*Work to be completed:* Copy nothing from the entries below except the lines from the one containing "Every transfer of" through the one containing "The patched version passed the check.", and copy those exactly.

*Exercise data:*
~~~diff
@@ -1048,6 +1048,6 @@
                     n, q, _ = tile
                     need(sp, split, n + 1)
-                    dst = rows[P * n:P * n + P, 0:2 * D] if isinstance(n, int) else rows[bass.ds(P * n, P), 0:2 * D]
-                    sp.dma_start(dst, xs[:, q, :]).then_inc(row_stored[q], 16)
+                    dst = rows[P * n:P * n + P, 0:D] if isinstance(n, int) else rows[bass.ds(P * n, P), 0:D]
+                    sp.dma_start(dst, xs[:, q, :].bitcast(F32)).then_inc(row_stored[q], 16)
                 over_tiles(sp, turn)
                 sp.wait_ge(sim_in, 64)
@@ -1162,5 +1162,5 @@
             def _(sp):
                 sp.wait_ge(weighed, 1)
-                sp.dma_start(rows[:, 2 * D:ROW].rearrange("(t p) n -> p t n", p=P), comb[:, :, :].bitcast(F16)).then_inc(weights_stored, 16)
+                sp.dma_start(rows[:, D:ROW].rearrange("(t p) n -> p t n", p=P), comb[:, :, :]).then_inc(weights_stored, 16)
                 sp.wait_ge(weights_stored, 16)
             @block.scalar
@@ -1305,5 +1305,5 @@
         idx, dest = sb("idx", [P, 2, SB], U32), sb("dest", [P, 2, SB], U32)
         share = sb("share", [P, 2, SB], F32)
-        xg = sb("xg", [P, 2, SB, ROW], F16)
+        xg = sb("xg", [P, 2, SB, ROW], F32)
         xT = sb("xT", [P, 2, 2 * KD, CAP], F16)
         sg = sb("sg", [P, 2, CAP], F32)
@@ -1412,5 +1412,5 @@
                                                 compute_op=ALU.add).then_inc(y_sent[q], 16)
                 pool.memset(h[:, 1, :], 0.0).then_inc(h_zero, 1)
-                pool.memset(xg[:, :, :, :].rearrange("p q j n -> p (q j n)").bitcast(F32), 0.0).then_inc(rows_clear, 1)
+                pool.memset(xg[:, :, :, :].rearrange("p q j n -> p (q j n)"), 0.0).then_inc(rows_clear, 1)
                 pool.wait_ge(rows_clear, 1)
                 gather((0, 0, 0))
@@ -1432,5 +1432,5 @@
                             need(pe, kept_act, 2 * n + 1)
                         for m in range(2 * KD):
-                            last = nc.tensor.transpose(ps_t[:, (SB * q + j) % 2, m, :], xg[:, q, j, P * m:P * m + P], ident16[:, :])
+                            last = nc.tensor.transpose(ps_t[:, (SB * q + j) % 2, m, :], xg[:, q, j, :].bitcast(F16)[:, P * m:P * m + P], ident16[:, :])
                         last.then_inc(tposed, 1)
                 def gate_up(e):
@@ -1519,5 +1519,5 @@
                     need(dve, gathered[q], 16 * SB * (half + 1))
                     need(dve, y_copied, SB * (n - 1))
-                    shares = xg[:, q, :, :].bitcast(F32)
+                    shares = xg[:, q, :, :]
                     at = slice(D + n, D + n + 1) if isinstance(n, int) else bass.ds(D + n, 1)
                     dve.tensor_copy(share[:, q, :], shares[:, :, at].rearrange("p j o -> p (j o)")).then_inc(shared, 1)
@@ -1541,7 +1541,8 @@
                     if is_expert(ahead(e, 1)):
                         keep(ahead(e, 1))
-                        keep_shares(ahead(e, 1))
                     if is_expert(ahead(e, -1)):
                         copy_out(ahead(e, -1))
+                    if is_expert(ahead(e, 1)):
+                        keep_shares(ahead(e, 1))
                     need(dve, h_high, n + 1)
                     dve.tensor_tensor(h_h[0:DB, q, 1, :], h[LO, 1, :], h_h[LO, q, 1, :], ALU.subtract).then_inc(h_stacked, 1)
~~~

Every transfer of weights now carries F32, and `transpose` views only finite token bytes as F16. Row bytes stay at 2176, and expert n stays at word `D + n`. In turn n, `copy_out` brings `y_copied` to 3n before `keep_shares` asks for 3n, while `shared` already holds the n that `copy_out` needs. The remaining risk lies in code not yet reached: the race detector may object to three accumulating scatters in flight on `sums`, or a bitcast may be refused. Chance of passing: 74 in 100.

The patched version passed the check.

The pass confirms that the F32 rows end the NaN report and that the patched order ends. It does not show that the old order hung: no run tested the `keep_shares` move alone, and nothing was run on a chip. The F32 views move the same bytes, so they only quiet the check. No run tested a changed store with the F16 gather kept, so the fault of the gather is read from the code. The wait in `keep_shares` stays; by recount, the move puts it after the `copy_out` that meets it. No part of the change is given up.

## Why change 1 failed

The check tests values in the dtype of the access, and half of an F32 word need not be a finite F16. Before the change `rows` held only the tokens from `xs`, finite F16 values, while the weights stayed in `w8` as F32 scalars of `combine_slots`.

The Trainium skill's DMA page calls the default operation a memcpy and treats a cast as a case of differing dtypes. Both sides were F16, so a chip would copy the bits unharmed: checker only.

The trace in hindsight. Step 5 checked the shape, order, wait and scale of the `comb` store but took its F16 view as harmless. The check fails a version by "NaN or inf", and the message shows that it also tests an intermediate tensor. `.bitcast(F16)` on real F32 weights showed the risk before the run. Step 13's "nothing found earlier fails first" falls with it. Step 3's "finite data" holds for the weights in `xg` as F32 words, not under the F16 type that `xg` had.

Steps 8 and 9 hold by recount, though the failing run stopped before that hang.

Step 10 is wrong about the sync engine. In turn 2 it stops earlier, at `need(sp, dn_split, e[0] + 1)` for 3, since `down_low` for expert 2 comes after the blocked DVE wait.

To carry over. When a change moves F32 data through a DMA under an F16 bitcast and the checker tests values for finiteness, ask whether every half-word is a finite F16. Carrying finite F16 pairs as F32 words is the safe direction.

*Written answer:*
Every transfer of weights now carries F32, and `transpose` views only finite token bytes as F16. Row bytes stay at 2176, and expert n stays at word `D + n`. In turn n, `copy_out` brings `y_copied` to 3n before `keep_shares` asks for 3n, while `shared` already holds the n that `copy_out` needs. The remaining risk lies in code not yet reached: the race detector may object to three accumulating scatters in flight on `sums`, or a bitcast may be refused. Chance of passing: 74 in 100.

The patched version passed the check.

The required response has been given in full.